Hace
muchos años atrás, siendo un muchacho joven, tuve una novia en la avenida
Agraciada. Viajaba los viernes a la
noche en el Buquebús y regresaba con el último ferry del domingo a la tarde.
Eran jornadas agotadoras pero colmadas de pasión y de placer. En uno de esos
atardeceres de mi regreso me crucé en una esquina con un hombre subido a una
tarima y dando un discurso. Era flaco, de nariz prominente y con el pelo largo
y lacio cayendo a ambos lados de la cara. Hablaba de una manera apasionada sin
que le importara demasiado la escasa cantidad de gente que lo escuchaba.
Era Zelmar Michelini, un político de
izquierda que luego fue asesinado.
Hoy, después de mucho tiempo, regresé a
Montevideo y las cosas han cambiado. Yo me he vuelto, digamos, un tipo grande y
Zelmar Michelini es el nombre de una calle.

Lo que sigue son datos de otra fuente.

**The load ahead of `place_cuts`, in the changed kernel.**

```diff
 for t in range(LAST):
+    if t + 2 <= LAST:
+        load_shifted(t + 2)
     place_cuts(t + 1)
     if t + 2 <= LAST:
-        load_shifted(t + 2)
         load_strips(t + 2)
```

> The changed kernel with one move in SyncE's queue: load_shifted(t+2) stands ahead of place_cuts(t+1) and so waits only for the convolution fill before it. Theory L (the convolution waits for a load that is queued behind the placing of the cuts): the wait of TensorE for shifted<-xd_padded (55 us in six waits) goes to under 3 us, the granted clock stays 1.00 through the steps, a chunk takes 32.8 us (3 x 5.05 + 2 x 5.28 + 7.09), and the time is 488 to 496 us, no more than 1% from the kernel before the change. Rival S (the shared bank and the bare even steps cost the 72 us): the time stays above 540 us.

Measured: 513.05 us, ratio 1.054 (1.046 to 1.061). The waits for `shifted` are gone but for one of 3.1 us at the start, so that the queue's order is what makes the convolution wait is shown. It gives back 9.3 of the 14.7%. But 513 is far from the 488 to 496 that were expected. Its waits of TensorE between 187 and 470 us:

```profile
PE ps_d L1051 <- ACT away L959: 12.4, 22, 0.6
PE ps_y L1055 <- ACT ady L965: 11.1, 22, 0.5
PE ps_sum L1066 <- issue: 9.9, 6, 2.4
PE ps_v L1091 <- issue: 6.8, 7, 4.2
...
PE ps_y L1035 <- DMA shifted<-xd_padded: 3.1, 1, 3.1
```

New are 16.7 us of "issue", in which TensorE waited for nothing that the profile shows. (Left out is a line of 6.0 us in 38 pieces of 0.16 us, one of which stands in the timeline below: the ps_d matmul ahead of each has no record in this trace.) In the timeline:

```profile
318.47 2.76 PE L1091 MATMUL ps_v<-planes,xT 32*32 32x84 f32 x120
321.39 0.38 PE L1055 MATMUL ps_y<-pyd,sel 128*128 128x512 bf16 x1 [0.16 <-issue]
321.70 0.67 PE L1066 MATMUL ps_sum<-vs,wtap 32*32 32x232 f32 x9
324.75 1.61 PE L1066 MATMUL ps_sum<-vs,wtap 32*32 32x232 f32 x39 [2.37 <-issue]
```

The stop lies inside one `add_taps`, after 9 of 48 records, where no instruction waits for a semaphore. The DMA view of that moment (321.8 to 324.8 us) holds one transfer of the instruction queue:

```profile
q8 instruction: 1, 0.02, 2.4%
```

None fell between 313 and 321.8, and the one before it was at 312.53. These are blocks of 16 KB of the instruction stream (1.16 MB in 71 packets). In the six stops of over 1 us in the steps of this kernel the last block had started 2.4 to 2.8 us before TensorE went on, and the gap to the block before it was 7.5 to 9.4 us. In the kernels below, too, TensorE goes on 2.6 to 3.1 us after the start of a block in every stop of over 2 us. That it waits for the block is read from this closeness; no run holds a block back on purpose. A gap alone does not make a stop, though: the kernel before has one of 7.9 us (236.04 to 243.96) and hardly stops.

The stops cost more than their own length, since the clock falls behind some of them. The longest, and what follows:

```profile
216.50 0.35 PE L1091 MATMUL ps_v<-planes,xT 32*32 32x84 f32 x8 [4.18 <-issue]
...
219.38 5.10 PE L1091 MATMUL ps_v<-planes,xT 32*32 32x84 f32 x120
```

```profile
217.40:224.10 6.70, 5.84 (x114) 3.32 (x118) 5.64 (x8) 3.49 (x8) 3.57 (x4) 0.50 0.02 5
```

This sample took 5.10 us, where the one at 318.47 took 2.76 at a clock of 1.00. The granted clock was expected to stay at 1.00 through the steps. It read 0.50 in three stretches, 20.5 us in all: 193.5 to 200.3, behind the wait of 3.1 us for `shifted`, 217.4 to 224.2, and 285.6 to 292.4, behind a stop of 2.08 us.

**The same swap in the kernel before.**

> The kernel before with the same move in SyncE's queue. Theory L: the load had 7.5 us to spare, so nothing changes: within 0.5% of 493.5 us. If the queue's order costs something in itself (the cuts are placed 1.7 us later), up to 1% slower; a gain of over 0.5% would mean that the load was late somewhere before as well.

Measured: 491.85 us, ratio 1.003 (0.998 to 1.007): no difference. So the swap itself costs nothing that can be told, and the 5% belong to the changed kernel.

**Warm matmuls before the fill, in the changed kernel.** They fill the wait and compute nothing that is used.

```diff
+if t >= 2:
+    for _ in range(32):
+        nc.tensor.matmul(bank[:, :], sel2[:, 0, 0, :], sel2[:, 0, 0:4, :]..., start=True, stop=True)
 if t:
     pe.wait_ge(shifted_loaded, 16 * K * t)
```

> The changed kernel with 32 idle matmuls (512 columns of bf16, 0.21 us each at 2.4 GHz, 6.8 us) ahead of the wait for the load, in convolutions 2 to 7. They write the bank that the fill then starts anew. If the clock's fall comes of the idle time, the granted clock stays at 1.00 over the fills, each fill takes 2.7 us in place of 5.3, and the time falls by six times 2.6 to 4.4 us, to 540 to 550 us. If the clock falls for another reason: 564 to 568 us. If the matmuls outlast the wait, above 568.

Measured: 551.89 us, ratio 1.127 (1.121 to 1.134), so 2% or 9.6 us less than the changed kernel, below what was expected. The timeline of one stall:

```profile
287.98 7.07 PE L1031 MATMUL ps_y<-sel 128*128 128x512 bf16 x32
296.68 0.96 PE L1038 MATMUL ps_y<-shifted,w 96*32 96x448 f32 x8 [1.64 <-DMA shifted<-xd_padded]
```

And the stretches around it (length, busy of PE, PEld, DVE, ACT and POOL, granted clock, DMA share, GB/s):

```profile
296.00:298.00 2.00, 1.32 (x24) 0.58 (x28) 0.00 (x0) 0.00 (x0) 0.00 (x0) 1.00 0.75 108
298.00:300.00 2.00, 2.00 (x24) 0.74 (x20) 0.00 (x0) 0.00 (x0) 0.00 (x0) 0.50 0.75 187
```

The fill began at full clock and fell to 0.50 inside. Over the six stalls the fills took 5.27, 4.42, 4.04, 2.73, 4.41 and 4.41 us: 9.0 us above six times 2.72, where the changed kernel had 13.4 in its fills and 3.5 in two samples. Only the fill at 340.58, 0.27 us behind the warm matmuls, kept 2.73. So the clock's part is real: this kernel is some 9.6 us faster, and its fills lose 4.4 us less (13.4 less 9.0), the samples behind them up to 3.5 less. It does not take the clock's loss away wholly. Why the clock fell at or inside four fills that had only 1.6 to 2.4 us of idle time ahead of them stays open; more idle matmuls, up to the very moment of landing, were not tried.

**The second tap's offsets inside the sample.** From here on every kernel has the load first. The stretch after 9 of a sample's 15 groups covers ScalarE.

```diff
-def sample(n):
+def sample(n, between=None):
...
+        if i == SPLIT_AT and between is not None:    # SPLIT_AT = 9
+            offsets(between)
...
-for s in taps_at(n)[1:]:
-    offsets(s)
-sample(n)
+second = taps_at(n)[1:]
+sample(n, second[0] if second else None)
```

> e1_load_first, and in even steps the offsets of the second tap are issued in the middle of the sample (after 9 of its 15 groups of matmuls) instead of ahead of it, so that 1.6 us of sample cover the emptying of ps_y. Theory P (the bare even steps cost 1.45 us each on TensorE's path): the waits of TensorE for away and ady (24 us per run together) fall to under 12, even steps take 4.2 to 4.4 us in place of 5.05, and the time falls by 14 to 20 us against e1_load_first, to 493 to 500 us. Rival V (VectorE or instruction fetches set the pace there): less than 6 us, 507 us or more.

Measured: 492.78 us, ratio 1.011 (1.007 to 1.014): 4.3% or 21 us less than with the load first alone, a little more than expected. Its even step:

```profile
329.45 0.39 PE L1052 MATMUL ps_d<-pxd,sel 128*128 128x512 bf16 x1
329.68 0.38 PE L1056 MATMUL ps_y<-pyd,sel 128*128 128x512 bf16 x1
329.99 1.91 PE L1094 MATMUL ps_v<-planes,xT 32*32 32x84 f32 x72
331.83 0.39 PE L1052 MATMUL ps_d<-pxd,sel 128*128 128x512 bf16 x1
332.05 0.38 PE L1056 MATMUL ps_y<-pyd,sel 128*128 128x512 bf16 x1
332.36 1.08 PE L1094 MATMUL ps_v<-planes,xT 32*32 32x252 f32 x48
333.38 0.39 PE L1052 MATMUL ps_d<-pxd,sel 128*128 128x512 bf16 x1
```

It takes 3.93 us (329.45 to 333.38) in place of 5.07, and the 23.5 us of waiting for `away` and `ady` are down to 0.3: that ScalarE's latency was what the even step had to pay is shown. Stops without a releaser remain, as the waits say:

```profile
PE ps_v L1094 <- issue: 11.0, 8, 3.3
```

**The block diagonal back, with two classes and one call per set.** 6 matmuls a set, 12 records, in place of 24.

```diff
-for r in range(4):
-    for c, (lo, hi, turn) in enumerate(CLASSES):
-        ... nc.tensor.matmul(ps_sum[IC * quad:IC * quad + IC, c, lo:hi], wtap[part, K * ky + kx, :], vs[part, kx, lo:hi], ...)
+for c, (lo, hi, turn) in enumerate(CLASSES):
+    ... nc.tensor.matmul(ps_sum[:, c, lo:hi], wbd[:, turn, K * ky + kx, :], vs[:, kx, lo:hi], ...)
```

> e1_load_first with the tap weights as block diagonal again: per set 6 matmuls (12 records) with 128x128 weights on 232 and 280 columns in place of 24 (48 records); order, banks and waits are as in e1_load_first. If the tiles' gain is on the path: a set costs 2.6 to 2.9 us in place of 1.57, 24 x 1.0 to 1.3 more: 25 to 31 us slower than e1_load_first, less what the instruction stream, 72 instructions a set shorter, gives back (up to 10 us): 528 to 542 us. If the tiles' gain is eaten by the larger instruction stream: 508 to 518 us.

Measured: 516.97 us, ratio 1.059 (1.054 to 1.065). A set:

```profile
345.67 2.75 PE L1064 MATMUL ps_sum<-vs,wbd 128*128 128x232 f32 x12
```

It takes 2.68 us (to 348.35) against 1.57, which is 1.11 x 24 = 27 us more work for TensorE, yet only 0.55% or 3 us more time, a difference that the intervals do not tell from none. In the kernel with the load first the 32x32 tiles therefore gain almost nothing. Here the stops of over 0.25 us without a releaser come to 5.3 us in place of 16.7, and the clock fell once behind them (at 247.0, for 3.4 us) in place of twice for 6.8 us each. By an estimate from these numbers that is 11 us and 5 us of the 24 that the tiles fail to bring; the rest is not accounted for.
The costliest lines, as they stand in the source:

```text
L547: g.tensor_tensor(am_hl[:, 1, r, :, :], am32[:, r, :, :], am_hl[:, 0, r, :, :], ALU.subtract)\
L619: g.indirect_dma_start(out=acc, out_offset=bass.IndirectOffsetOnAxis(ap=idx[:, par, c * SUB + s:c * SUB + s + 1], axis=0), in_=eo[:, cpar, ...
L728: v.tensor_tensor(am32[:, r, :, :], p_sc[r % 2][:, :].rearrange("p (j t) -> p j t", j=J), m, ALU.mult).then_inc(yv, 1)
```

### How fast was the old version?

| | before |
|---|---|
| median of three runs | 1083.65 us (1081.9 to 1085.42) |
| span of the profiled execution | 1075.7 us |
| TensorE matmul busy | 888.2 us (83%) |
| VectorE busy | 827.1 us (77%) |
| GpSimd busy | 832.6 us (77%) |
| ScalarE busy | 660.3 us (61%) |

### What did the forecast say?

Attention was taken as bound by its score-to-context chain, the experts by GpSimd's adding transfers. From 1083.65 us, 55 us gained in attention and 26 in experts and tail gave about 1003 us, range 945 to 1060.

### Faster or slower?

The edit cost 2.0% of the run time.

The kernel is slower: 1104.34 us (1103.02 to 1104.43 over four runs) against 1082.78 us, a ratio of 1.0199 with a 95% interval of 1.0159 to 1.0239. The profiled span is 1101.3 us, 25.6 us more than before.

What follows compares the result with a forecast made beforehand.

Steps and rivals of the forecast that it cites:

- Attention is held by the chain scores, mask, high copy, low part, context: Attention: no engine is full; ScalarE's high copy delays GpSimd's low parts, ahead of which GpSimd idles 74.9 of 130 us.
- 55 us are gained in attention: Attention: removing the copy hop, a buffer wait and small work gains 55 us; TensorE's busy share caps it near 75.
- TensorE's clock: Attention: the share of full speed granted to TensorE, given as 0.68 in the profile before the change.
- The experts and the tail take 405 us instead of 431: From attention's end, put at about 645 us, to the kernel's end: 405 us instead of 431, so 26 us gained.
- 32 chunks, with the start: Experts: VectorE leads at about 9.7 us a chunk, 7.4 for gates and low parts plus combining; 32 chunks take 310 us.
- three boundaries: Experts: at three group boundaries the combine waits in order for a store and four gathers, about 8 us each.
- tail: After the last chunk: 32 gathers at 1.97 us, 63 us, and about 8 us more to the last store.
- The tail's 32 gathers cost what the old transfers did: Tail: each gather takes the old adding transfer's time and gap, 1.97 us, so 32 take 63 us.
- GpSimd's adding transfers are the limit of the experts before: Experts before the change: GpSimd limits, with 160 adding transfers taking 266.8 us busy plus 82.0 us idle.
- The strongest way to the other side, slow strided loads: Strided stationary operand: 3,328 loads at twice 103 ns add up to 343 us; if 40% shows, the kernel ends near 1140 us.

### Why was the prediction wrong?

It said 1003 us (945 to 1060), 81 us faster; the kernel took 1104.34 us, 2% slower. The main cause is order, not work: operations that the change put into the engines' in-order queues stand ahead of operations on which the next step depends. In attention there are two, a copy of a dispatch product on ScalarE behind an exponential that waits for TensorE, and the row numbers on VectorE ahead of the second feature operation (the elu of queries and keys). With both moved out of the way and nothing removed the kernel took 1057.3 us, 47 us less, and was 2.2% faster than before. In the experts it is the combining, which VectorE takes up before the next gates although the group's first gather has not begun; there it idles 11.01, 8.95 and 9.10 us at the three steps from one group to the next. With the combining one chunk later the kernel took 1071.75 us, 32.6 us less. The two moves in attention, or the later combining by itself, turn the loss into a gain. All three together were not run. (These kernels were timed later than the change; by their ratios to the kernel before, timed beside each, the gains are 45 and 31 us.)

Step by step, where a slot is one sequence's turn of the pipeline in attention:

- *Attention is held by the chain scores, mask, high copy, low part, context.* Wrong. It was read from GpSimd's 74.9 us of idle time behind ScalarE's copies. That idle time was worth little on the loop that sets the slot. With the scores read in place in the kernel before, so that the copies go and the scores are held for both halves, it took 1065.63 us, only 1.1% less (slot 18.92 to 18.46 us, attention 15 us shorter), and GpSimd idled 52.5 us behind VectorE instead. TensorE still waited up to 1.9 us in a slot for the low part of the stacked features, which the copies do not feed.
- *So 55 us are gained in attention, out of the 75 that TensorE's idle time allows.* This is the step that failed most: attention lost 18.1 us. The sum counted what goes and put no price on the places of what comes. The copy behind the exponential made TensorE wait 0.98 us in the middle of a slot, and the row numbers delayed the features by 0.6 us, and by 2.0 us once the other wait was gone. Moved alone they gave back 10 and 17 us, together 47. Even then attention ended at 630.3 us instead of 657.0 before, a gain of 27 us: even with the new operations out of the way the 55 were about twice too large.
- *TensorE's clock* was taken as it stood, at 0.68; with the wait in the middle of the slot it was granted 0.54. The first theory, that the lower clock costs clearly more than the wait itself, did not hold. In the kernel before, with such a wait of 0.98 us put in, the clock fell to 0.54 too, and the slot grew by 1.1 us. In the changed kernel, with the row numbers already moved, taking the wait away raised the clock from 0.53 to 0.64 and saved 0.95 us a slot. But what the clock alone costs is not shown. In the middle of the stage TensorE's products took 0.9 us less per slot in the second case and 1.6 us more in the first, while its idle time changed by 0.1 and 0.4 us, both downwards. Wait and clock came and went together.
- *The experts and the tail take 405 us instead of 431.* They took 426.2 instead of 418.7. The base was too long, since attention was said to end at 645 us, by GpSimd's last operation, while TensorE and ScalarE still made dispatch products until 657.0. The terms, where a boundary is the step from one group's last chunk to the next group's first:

Los años, de todos modos, no han hecho
demasiada mella en mi memoria. He recorrido muchos lugares de la ciudad y los
encuentro exactamente iguales. Montevideo no parece adherir al paradigma del
cambio. Aunque esta vez no he llegado en el ferry sino en un simple bus que me
trajo desde la pequeña ciudad de Colonia. El amor para qué negarlo, es el
motivo principal del viaje. Pero además mi propósito es reencontrarme con la
ciudad y de ser posible con muchos recuerdos del pasado que todavía conservo en
la memoria.
Ha sido una semana especial de verdad.
Estuve en las leves alturas de la Ciudad Vieja para mirar desde arriba
el puerto y la Rambla. Visité el estadio Centenario con el solo propósito de
recordar el gol del Chango Cárdenas y bebí un largo trago de Espinillar en el viejo
bar de la calle Maldonado. La bebida es una
insólita mezcla de ron y de whisky que tan solo existe acá y que a mí me
gusta mucho. También recorrí caminando
la calle 18 desde una punta a la otra por el simple gusto de hacerlo y anduve
hasta cansarme por Palermo y el Barrio Sur.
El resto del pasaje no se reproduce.